Sectors and Companies to Watch

  1. Energy Transition and Nuclear Power:
  2. Polska Grupa Energetyczna (PGE): Leading Poland's shift to renewable energy, PGE is expanding wind and nuclear projects, including the Zarnowiec reactors. With €1.4 billion in EU funding, its long-term margins are secure.
  3. Energa: A regional grid operator modernizing infrastructure to integrate renewables, Energa is positioned to benefit from EU-backed grid upgrades.

  4. Defense Manufacturing:

  5. Zachodniokrzewski Okręg Przemysłowy (ZOP): Securing contracts for hydrogen-ready power plants and military equipment, ZOP is capitalizing on Poland's 4.7% of GDP defense budget.
  6. ArcelorMittal Poland: Investing €12.3 million in hydrogen-powered furnaces, the company is aligning with EU green steel initiatives.

  7. Infrastructure and Transport:

  8. PKP Energetyka: Benefiting from rail electrification projects, this firm is a key player in EU-funded transport upgrades.
  9. Polskie Sieci Elektroenergetyczne (PSE): Investing 65 billion zloty in grid modernization, PSE is critical to Poland's energy transition.

Navigating the Risks: Debt and Fiscal Sustainability

Poland's public debt-to-GDP ratio is projected to rise to 59.6% by 2026, driven by high deficits and EU loan absorption.

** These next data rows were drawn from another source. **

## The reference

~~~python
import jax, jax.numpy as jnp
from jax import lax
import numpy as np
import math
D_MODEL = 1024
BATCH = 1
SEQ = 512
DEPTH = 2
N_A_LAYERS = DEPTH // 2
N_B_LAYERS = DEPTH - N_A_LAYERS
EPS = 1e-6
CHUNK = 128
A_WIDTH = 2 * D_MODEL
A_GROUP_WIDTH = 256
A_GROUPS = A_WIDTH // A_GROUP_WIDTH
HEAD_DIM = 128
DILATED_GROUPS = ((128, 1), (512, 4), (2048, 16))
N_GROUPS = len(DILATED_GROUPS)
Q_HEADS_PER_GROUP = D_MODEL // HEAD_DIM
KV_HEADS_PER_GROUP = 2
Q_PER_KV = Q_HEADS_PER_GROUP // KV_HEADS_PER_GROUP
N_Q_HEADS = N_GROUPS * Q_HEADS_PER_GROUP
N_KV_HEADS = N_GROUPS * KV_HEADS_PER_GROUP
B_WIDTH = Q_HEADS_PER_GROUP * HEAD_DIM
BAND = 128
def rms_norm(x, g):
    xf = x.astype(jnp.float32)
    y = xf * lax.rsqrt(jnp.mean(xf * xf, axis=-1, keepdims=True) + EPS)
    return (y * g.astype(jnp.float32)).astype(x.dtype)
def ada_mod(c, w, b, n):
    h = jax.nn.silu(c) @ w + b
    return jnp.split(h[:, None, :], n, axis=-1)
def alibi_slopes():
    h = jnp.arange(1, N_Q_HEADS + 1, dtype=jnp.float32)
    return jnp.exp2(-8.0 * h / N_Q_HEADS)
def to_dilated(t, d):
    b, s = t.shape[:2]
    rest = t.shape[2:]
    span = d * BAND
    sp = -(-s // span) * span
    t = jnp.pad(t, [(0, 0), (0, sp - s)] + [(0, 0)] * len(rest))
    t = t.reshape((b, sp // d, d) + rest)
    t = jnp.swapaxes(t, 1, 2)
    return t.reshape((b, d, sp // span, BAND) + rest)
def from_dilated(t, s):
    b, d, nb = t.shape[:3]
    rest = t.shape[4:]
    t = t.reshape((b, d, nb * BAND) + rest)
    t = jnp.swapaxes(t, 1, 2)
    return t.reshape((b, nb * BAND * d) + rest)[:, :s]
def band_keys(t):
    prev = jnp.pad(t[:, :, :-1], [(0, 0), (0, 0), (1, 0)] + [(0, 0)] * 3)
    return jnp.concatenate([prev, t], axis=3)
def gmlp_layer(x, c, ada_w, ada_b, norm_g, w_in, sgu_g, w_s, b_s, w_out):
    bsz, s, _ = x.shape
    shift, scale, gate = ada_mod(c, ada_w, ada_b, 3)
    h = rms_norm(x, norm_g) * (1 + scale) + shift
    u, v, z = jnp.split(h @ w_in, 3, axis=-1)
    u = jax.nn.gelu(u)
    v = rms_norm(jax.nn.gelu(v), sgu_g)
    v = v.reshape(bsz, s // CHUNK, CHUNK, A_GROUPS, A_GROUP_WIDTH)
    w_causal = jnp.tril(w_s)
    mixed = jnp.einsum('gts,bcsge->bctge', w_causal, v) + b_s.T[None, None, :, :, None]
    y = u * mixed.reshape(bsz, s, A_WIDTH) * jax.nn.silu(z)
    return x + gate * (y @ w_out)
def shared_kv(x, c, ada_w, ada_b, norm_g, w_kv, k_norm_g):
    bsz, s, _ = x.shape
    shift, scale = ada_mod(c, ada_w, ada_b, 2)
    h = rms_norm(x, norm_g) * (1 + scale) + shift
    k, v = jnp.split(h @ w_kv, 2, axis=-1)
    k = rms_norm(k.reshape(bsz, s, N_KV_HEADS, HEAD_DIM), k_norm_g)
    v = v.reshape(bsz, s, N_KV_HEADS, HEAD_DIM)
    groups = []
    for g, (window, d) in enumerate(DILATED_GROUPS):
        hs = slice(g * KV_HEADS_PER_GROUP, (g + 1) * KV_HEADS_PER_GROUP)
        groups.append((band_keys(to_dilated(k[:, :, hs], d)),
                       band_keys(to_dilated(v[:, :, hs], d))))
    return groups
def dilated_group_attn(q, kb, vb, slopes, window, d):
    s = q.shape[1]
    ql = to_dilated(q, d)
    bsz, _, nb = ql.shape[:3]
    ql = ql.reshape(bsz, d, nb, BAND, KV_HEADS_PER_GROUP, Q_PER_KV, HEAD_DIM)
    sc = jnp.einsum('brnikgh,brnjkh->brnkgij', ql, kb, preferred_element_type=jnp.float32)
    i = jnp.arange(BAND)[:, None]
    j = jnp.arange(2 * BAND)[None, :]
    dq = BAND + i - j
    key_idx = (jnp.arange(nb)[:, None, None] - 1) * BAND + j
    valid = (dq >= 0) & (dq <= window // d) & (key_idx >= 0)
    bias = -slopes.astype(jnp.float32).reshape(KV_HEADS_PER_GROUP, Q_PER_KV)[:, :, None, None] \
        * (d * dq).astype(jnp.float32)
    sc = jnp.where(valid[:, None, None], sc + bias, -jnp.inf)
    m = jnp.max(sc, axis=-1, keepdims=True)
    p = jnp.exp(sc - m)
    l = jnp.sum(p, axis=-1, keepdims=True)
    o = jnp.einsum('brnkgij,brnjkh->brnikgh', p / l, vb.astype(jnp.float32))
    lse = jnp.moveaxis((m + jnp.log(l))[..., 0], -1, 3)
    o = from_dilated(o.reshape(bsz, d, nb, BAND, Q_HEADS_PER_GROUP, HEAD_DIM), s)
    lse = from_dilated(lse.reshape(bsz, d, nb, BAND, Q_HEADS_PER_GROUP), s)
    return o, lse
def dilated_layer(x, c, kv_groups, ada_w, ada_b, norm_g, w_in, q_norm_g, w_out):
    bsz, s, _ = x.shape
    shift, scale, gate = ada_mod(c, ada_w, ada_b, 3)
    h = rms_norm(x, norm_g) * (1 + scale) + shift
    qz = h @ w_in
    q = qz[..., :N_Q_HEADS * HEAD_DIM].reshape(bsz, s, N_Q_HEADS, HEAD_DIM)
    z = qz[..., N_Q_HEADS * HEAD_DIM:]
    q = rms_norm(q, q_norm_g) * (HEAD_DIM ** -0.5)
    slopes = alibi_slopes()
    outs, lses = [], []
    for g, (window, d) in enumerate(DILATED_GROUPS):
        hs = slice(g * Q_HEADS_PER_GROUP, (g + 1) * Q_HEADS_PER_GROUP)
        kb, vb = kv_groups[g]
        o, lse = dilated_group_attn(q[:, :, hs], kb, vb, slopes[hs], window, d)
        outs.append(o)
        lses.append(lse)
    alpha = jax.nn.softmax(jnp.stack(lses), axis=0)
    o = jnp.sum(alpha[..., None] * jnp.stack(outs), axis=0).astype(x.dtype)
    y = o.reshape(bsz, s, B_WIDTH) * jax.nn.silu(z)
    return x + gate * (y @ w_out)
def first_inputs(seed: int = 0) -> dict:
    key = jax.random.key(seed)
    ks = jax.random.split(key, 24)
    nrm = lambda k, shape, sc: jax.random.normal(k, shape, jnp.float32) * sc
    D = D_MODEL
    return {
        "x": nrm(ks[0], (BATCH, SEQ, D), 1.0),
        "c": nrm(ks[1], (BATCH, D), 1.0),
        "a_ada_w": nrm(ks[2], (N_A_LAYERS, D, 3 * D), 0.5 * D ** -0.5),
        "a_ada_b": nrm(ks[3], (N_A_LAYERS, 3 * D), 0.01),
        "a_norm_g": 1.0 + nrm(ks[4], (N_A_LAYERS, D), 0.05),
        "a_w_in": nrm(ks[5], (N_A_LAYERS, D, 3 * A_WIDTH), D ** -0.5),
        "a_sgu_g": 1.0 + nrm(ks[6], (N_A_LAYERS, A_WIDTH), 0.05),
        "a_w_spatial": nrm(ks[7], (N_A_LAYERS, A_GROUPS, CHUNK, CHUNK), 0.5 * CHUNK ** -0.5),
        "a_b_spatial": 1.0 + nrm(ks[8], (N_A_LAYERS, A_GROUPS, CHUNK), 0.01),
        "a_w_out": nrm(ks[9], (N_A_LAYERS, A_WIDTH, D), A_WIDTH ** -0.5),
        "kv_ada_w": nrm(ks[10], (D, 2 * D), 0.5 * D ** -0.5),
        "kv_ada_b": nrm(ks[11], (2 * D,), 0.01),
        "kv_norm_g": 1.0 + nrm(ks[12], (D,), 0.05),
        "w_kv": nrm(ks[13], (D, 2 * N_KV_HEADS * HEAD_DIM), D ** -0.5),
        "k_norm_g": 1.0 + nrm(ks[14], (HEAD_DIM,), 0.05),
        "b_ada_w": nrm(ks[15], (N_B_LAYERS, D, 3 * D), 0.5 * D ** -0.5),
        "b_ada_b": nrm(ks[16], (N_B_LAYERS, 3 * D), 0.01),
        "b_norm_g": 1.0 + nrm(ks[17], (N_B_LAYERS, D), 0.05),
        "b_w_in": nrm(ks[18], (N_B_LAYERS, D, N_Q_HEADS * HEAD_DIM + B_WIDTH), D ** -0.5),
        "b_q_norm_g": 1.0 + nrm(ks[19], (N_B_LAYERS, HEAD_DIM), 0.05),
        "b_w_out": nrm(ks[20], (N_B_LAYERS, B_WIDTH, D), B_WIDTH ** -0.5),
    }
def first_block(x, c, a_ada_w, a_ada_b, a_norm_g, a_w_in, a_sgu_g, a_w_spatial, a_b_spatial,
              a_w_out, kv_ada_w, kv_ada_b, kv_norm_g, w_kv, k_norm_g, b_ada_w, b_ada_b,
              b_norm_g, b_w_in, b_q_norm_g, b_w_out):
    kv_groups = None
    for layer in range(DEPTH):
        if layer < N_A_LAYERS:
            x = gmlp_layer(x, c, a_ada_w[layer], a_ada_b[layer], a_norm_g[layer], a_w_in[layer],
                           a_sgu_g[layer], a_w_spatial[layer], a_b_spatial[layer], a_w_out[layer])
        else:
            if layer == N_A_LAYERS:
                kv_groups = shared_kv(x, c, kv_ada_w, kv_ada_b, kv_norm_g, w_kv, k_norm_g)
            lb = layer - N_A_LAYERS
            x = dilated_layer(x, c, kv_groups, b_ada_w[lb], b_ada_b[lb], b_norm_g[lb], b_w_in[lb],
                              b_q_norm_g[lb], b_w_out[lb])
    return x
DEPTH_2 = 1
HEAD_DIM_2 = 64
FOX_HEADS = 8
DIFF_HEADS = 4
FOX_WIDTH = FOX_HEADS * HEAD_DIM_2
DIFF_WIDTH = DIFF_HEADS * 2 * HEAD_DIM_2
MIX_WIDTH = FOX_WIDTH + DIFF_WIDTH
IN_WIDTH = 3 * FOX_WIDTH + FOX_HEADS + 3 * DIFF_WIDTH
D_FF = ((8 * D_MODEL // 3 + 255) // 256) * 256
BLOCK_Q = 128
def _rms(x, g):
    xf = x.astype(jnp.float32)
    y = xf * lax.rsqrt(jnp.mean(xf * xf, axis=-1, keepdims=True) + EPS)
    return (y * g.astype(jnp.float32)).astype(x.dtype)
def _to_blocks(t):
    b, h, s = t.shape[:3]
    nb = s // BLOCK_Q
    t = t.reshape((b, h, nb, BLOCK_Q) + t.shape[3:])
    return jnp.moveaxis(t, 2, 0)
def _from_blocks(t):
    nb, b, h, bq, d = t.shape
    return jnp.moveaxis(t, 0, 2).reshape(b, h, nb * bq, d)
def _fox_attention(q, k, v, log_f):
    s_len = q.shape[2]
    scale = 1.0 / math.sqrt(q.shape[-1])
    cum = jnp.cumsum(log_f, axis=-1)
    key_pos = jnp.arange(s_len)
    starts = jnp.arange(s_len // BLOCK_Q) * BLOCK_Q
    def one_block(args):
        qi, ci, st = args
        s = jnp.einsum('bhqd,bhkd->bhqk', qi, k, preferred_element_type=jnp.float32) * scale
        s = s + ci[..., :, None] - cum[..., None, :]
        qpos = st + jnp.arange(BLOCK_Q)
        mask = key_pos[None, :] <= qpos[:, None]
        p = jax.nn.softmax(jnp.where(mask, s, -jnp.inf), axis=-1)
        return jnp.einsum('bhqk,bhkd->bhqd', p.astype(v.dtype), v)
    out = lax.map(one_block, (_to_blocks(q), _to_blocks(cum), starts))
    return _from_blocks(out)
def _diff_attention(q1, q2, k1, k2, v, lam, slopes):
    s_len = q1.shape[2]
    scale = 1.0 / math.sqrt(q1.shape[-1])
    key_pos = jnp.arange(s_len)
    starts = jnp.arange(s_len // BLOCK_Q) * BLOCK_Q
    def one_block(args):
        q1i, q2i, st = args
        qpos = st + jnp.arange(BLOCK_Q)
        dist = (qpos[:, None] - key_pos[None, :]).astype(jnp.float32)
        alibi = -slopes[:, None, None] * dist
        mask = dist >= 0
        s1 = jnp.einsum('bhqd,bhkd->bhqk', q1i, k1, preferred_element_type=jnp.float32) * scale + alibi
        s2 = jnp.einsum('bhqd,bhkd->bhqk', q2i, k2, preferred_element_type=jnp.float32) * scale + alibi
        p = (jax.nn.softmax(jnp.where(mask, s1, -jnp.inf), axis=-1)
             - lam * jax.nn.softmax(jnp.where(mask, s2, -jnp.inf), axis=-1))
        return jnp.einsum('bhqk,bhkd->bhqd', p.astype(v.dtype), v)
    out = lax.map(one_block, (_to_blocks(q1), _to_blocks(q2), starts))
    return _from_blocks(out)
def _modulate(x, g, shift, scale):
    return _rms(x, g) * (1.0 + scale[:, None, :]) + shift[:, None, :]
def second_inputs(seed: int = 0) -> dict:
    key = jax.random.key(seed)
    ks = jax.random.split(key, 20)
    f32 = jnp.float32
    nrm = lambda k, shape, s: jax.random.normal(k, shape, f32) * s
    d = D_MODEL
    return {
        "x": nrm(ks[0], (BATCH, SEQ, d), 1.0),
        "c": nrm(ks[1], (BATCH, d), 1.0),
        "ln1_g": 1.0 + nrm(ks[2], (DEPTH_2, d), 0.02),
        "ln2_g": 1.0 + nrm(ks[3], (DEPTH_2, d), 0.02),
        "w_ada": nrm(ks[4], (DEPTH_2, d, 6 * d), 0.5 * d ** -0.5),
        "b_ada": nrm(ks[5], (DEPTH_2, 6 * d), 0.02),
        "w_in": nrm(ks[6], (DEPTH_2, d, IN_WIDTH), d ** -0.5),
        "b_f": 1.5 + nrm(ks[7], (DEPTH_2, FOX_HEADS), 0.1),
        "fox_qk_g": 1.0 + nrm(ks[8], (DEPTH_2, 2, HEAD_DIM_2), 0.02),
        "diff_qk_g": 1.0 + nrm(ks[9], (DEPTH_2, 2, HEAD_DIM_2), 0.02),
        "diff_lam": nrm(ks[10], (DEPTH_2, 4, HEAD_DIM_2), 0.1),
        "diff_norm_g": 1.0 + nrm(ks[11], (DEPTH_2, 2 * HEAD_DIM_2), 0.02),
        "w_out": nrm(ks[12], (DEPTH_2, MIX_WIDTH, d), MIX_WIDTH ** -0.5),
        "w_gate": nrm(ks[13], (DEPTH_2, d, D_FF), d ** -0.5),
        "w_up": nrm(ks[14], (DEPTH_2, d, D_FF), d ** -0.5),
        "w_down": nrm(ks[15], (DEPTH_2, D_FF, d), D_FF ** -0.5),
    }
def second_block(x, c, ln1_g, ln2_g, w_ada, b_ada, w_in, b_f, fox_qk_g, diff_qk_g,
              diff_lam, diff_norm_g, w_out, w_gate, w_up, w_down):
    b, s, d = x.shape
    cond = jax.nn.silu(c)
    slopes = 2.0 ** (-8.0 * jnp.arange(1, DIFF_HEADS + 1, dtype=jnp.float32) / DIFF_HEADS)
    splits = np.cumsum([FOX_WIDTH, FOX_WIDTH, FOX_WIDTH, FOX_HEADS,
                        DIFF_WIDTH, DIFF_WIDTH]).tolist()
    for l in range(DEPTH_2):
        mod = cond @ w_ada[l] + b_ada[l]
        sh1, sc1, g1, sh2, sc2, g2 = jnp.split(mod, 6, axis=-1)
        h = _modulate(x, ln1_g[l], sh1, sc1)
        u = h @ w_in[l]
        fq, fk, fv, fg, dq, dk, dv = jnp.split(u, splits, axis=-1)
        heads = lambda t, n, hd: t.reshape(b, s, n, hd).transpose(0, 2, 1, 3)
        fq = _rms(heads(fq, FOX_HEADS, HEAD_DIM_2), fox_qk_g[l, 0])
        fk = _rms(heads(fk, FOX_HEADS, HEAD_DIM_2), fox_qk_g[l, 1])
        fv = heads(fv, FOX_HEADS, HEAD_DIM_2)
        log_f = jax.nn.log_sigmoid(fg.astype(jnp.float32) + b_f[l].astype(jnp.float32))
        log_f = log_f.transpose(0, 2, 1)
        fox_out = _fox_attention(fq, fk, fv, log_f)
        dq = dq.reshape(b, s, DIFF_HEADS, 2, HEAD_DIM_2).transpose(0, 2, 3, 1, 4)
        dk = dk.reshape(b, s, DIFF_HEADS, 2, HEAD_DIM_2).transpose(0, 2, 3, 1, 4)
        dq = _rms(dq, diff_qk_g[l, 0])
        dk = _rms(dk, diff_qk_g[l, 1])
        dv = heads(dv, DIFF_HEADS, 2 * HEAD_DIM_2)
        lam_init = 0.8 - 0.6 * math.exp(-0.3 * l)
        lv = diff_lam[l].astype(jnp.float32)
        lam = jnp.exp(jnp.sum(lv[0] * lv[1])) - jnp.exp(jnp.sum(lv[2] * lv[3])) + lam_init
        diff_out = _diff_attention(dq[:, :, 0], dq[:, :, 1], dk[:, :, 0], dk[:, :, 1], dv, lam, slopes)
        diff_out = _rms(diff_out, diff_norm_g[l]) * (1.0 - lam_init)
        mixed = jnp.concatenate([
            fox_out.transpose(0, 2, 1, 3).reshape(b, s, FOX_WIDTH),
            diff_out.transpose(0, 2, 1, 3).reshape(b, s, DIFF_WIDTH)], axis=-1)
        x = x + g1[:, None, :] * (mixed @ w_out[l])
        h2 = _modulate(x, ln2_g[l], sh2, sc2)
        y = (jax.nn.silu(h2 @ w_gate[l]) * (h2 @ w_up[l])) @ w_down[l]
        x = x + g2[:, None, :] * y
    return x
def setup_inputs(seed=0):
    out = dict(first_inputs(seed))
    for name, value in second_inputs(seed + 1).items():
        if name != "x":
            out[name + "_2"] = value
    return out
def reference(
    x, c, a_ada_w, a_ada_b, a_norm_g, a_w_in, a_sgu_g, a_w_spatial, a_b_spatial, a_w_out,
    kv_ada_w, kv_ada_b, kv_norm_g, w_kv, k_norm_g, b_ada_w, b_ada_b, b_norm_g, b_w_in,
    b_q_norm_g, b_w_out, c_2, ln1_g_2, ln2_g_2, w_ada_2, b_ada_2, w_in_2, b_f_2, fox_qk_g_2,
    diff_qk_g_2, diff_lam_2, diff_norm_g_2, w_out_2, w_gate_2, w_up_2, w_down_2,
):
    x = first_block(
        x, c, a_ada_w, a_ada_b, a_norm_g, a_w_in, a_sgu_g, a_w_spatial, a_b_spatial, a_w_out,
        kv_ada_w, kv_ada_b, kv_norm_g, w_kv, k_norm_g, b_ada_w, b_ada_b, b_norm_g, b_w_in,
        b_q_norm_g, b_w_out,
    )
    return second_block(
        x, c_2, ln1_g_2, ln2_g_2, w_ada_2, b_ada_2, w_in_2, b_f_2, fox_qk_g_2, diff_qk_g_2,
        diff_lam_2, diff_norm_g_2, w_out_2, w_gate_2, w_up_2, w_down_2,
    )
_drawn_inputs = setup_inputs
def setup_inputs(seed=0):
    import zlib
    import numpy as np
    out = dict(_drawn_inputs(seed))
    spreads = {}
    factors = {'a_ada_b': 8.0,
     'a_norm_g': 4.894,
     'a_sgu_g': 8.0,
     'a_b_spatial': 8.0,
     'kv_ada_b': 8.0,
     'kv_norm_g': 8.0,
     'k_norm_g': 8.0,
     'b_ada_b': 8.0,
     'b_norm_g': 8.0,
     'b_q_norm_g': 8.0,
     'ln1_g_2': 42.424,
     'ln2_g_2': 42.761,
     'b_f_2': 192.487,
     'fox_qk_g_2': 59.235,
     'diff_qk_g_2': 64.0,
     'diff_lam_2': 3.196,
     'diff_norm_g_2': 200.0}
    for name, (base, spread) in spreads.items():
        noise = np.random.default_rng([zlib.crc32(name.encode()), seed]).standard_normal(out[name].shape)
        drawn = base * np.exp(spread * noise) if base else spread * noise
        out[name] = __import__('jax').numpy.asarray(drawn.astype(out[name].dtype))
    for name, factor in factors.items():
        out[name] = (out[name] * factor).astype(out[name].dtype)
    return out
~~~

While this is concerning, the country's fiscal discipline—evidenced by its efficient use of EU funds—mitigates some risks. The government's focus on defense and infrastructure, rather than populist spending, ensures that debt is directed toward growth-enhancing projects.

For investors, the key is to avoid sectors with high leverage and instead focus on companies with EU-backed revenue streams. The Polish stock market, currently trading at a 15% discount to the STOXX Europe 600, offers compelling value in undervalued names like PKN Orlen (biofuels and hydrogen) and iShares MSCI Poland Capped ETF (EUP) for broad exposure.

Conclusion: A Strategic Bet on Resilience

Poland's GDP growth in 2025 is not a flash in the pan. The country's ability to absorb EU funds, its strategic focus on energy security, and its resilient labor market (with unemployment at 2.8%) create a solid foundation for sustained expansion. While rising interest rates pose challenges, the emphasis on public investment and green technology ensures that growth is both resilient and future-proof.

For investors, the message is clear: Poland's economy is accelerating, and those who act now—before the market fully prices in its potential—stand to benefit from a unique confluence of policy, capital, and geopolitical momentum.